Like Kerr, I grew up in the 1940s and 50s, but in Quebec. My folks were from the Annapolis Valley in Nova Scotia and we made family visits there and to the south shore every couple years after my mom and dad purchased our first car, in 1950.
Inspired by Jacques Cousteau and Silent World, circa 1955 I ordered an aqua lung and a book about how to use it from a catalog. My dad would row out from the shore of Rous Island in Mahone Bay (where my uncle had a cottage) and wait for me while I picked up scallops and lobsters or just explored below. I wore heavy long underwear as a wetsuit. Such now-but-not-then illegal activities had a lot to do with my eventually doing graduate studies in marine biology at McGill and subsequently getting a position in Biology at Dalhousie University in 1973; it was my dream job in my dream place and I have lived in Nova Scotia ever since. Meanwhile, Kerr was going the other direction, from Nova Scotia to Quebec.

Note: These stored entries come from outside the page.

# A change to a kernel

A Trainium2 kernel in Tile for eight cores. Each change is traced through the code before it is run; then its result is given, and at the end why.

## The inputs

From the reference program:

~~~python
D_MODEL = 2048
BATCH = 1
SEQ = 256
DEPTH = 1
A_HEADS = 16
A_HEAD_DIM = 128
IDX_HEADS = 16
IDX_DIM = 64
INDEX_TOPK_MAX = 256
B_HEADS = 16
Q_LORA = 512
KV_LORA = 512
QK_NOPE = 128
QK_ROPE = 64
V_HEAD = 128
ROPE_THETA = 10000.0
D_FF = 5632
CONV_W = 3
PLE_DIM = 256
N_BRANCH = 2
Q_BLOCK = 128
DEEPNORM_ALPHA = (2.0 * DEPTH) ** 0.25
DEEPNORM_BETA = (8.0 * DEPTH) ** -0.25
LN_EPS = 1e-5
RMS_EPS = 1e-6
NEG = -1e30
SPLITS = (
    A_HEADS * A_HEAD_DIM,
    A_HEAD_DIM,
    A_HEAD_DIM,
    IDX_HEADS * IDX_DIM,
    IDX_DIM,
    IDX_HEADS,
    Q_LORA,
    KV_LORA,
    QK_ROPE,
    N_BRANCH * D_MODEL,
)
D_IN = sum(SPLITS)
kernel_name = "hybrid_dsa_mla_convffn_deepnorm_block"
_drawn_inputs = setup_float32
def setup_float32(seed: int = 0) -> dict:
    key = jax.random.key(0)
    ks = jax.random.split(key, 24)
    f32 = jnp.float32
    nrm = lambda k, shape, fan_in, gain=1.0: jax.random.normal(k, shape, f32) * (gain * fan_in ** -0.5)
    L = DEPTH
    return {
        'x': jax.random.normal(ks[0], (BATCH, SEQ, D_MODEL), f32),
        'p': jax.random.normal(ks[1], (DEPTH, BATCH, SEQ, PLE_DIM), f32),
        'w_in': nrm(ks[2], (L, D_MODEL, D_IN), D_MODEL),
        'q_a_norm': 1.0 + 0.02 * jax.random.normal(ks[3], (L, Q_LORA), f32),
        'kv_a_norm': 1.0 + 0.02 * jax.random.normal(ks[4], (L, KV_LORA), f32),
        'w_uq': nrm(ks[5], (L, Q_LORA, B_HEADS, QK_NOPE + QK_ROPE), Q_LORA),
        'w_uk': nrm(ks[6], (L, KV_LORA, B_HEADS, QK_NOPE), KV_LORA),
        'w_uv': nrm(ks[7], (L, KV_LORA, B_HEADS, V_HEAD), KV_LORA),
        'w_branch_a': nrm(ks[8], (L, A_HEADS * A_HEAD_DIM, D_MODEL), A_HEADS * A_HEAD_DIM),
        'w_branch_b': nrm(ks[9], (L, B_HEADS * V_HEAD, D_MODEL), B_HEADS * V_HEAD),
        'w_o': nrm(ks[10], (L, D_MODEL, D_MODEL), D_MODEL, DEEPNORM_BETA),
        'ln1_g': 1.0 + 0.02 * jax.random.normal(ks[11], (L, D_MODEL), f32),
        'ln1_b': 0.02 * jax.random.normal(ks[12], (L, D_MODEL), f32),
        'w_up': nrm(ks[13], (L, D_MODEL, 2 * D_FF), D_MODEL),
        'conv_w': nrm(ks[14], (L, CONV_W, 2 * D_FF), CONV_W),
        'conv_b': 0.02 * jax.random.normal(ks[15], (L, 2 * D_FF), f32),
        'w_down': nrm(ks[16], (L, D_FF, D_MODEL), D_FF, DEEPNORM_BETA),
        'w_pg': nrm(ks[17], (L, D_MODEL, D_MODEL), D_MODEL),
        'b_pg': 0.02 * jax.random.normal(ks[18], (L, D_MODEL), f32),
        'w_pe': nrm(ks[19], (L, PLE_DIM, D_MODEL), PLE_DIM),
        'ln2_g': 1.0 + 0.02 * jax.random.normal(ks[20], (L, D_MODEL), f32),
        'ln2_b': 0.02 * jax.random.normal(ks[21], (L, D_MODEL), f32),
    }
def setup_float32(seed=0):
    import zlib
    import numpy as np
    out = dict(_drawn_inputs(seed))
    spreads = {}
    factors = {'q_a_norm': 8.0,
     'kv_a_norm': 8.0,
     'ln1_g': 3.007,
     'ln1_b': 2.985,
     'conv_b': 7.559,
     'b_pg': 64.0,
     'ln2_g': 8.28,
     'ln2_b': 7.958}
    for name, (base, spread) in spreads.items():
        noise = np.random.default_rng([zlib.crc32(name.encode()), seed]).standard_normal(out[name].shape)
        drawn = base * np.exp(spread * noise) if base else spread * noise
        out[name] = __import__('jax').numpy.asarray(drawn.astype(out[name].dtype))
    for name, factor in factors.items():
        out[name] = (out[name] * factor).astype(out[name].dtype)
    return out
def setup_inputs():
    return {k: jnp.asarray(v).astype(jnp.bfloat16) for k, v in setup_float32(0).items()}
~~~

In 1998 I started to investigate the use of “the web” as a tool for teaching and learning and applying it in my classes, primarily as a tool to communicate outside of the classroom and to facilitate collaboration between students on class projects. Kerr, at John Abbott College in Ste. Anne de Bellevue, Quebec, was developing similar interests and in the early 2000s invited me to give a talk at John Abbott. Needless to say we quickly discovered other mutual interests. Kerr was beginning to investigate occurrence of industrial artifacts associated with salt marshes on the Parrsboro shore and as I had studied salt marshes in my early days at Dal, he invited me to spend some time with him exploring salt mashes on the Parrsboro shore. My first visit was in 2006. There have been repeats most years since. (I retired from Dal in 2008.) In the year of Covid, we began more frequent virtual interaction via Zoom and the like and hatched this website.
None of this would have happened, of course, without a lot of help and encouragement – and tolerance – from our spouses (Darlene x Kerr, Nina x myself). In the process we have all become good friends.

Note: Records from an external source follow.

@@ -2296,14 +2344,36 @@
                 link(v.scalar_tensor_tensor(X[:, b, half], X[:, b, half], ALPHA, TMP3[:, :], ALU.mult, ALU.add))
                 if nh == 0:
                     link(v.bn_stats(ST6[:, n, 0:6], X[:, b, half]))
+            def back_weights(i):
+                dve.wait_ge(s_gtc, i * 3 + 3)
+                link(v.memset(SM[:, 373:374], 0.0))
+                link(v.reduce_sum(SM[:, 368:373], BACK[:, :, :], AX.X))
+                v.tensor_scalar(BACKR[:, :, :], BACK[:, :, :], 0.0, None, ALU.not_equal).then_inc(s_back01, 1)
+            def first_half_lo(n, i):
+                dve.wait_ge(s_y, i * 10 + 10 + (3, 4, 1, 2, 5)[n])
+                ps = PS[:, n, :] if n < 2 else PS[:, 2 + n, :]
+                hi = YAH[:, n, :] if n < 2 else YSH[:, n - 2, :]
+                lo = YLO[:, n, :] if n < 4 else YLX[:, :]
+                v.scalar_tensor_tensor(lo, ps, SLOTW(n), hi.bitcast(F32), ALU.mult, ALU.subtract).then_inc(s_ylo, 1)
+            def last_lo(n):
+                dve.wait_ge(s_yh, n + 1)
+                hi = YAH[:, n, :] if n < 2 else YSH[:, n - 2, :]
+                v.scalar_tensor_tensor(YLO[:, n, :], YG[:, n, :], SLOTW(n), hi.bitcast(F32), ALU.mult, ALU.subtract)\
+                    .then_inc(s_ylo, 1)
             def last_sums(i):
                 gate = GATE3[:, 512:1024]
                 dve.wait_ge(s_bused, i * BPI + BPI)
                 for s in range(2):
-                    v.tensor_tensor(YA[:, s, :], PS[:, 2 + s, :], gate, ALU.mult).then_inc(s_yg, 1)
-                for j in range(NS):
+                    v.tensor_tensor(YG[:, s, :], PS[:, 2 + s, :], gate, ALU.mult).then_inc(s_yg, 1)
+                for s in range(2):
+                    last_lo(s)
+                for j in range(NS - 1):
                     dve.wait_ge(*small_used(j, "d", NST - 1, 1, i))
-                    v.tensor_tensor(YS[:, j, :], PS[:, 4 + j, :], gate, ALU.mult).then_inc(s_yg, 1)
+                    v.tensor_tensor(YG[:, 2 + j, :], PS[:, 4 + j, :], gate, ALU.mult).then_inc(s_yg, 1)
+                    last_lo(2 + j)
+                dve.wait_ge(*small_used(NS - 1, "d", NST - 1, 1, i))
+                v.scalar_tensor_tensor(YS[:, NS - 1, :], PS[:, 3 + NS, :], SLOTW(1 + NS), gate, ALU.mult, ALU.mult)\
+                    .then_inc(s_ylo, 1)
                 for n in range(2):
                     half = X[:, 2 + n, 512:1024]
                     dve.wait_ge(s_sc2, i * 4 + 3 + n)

When I am on the Parrsboro shore and look across the Minas Basin, I often think about my Dad who was born on the dykelands of the Grand Pre (Wolfville) area and wish I could ask him if he ever went across the bay to Parrsboro, and to tell me about the boat he travelled on and what he did when he got there… but I can’t. My Mom as a child spent many summer days with her family in Port Lorne, also across the Minas Basin from Parrsboro, and I can’t ask her either. It’s one of the reasons I am helping Kerr to share so many of his memories, and his quest to understand and document “how things worked” in days gone by.